Pattern 2: Functional Conditional Composition

Flow diagram:

flowchart TD A[Input data] --> B[Predicate 1: isValid] B -->|true| C[Predicate 2: isAuthorized] C -->|true| D[Predicate 3: meetsBusinessRule] D -->|true| E[Process] B -->|false| F[Reject: Invalid] C -->|false| G[Reject: Unauthorized] D -->|false| H[Reject: Rule violation]
import java.util.*;
import java.util.function.*;

public class Main {
    record ValidationResult(boolean valid, String error) {
        static ValidationResult ok() { return new ValidationResult(true, null); }
        static ValidationResult fail(String error) { return new ValidationResult(false, error); }
    }

    @FunctionalInterface
    interface Validator<T> {
        ValidationResult validate(T input);

        default Validator<T> and(Validator<T> other) {
            return input -> {
                ValidationResult result = this.validate(input);
                return result.valid() ? other.validate(input) : result;
            };
        }
    }

    public static void main(String[] args) {
        Validator<String> notNull = s ->
            s != null ? ValidationResult.ok() : ValidationResult.fail("is null");
        Validator<String> notEmpty = s ->
            !s.isEmpty() ? ValidationResult.ok() : ValidationResult.fail("is empty");
        Validator<String> hasAt = s ->
            s.contains("@") ? ValidationResult.ok() : ValidationResult.fail("missing @");

        Validator<String> emailValidator = notNull.and(notEmpty).and(hasAt);

        for (String email : List.of("test@example.com", "", "invalid", null)) {
            try {
                ValidationResult r = emailValidator.validate(email);
                System.out.printf("'%s' -> %s%n", email, r.valid() ? "VALID" : "INVALID: " + r.error());
            } catch (NullPointerException e) {
                System.out.printf("'null' -> INVALID: is null%n");
            }
        }
    }
}

Pattern 3: Circuit Breaker State Machine

State diagram:

stateDiagram-v2 [*] --> Closed Closed --> Open : failure_count >= threshold Open --> HalfOpen : timeout expires HalfOpen --> Closed : probe succeeds HalfOpen --> Open : probe fails

Pattern Comparison Matrix

Pattern Use When Avoid When Complexity
Strategy Fixed set of algorithms, runtime selection Only 2-3 simple cases Medium
Specification Complex composable business rules Simple boolean checks Medium
Chain of Responsibility Pipeline of sequential checks Conditions are independent Medium
Visitor Many operations on closed type hierarchy Types change frequently High
Pattern Matching Switch Closed sealed hierarchy, Java 21+ Need to add types externally Low
Rule Engine (Drools) 100+ rules, non-developers manage rules Simple conditions High

Product Use / Feature

1. Spring Framework — @Conditional System

  • Architecture: Spring uses the Specification pattern internally. Each @Conditional* annotation maps to a Condition class with a single matches() method. During startup, Spring evaluates these conditions to decide which beans to create.
  • Scale: Every Spring Boot app evaluates 100+ conditions at startup.
  • Lessons learned: Separating conditions into individual classes makes them testable and composable.

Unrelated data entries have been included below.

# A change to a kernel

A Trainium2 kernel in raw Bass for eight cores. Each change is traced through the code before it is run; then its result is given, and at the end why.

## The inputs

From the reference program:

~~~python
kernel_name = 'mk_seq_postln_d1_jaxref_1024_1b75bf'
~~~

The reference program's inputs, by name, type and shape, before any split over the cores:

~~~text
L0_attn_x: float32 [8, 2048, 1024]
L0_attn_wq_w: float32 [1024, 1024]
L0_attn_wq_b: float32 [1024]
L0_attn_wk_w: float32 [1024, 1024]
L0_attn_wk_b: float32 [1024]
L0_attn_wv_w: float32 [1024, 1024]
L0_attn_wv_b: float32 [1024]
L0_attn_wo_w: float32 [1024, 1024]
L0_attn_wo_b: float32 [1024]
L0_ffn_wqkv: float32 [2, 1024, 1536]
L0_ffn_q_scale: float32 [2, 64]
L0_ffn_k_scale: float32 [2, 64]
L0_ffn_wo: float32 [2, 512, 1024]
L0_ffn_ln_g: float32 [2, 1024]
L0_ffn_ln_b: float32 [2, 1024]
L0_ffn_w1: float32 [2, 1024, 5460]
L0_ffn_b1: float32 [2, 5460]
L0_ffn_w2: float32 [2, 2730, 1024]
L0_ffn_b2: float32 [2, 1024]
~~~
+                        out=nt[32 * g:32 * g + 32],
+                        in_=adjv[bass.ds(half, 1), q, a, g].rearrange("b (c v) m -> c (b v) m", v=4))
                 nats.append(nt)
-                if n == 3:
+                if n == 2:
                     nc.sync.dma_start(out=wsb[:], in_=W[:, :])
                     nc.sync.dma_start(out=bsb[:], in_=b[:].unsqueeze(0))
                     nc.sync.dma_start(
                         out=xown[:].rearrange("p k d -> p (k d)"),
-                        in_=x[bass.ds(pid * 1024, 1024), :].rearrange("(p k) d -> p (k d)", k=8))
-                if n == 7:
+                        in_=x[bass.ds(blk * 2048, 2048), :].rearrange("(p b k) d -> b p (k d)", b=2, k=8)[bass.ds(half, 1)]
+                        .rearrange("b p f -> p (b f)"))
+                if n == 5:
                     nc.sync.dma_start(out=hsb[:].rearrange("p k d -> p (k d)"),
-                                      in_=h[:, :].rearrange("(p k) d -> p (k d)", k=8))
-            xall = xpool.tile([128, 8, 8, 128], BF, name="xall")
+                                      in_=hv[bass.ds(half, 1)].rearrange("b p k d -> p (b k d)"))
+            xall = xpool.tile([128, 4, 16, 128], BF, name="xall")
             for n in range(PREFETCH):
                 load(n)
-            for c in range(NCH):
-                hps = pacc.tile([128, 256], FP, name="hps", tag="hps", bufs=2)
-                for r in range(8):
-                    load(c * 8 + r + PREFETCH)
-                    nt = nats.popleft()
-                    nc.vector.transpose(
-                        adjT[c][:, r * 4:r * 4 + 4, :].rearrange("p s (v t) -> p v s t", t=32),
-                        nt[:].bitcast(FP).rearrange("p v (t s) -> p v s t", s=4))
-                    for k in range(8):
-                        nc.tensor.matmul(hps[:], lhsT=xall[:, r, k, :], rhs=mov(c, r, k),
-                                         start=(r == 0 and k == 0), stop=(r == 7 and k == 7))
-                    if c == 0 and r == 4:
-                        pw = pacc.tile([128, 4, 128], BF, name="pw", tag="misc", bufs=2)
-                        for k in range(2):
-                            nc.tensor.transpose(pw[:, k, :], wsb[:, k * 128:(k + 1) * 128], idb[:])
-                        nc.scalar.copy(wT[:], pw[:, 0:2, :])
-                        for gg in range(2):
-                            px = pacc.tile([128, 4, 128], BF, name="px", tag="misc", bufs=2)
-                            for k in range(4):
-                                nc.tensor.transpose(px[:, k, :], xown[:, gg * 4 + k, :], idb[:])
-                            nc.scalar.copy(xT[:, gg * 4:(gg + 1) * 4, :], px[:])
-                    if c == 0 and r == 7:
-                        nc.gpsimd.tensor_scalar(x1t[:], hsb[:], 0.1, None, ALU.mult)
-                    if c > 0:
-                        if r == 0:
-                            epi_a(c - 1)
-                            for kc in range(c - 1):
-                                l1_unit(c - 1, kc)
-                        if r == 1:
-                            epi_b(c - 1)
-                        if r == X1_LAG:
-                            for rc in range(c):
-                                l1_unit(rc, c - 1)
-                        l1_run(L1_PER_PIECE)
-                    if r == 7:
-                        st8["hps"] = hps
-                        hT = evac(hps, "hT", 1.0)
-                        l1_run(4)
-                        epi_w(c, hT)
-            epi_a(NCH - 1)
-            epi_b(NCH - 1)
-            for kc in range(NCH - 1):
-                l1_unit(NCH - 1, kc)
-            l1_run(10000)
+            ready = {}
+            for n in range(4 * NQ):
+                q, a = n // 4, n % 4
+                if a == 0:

2. Netflix Zuul — Predicate-Based Routing

  • Architecture: Zuul routes use Predicate<ServerHttpRequest> chains — each predicate checks a condition (path, header, cookie). Predicates compose with and(), or(), negate().
  • Why this approach: Adding a new routing rule is just adding a new predicate — no if-else chain modification.

3. Apache Kafka — Consumer Group Rebalancing

  • Architecture: The rebalance protocol uses a state machine (switch on MemberState enum) to manage consumer group membership transitions.
  • Lessons learned: State machines with enum switches are the cleanest way to implement protocol state transitions.

Error Handling

Strategy 1: Exhaustive Error Handling with Sealed Types

public class Main {
    sealed interface Result<T> permits Success, Failure {}
    record Success<T>(T value) implements Result<T> {}
    record Failure<T>(String error, Exception cause) implements Result<T> {}

    static Result<Integer> divide(int a, int b) {
        if (b == 0) return new Failure<>("Division by zero", new ArithmeticException());
        return new Success<>(a / b);
    }

    static String handleResult(Result<Integer> result) {
        return switch (result) {
            case Success<Integer> s -> "Result: " + s.value();
            case Failure<Integer> f -> "Error: " + f.error();
        };
    }

    public static void main(String[] args) {
        System.out.println(handleResult(divide(10, 3)));
        System.out.println(handleResult(divide(10, 0)));
    }
}

Error Handling Architecture

flowchart TD A[Operation] --> B{Success?} B -->|Yes| C[Success result] B -->|No| D[Failure result] C --> E[Pattern match: Success case] D --> F[Pattern match: Failure case] E --> G[Return value] F --> H[Log + Return error response]

Security Considerations

1. Conditional Logic Injection via Deserialization

Risk level: Critical OWASP category: A8 — Software and Data Integrity Failures

// Bad: conditional dispatch based on deserialized class type
Object obj = objectInputStream.readObject(); // attacker controls the type
if (obj instanceof AdminCommand cmd) {
    cmd.execute(); // arbitrary code execution!
}

// Better: whitelist allowed types before dispatch
private static final Set<Class<?>> ALLOWED_TYPES = Set.of(UserCommand.class, QueryCommand.class);

Object obj = objectInputStream.readObject();
if (!ALLOWED_TYPES.contains(obj.getClass())) {
    throw new SecurityException("Unauthorized command type: " + obj.getClass());
}

Attack scenario: Attacker crafts a serialized object that matches an instanceof check and triggers privileged code. Mitigation: Use ObjectInputFilter (Java 9+) to restrict deserialized types.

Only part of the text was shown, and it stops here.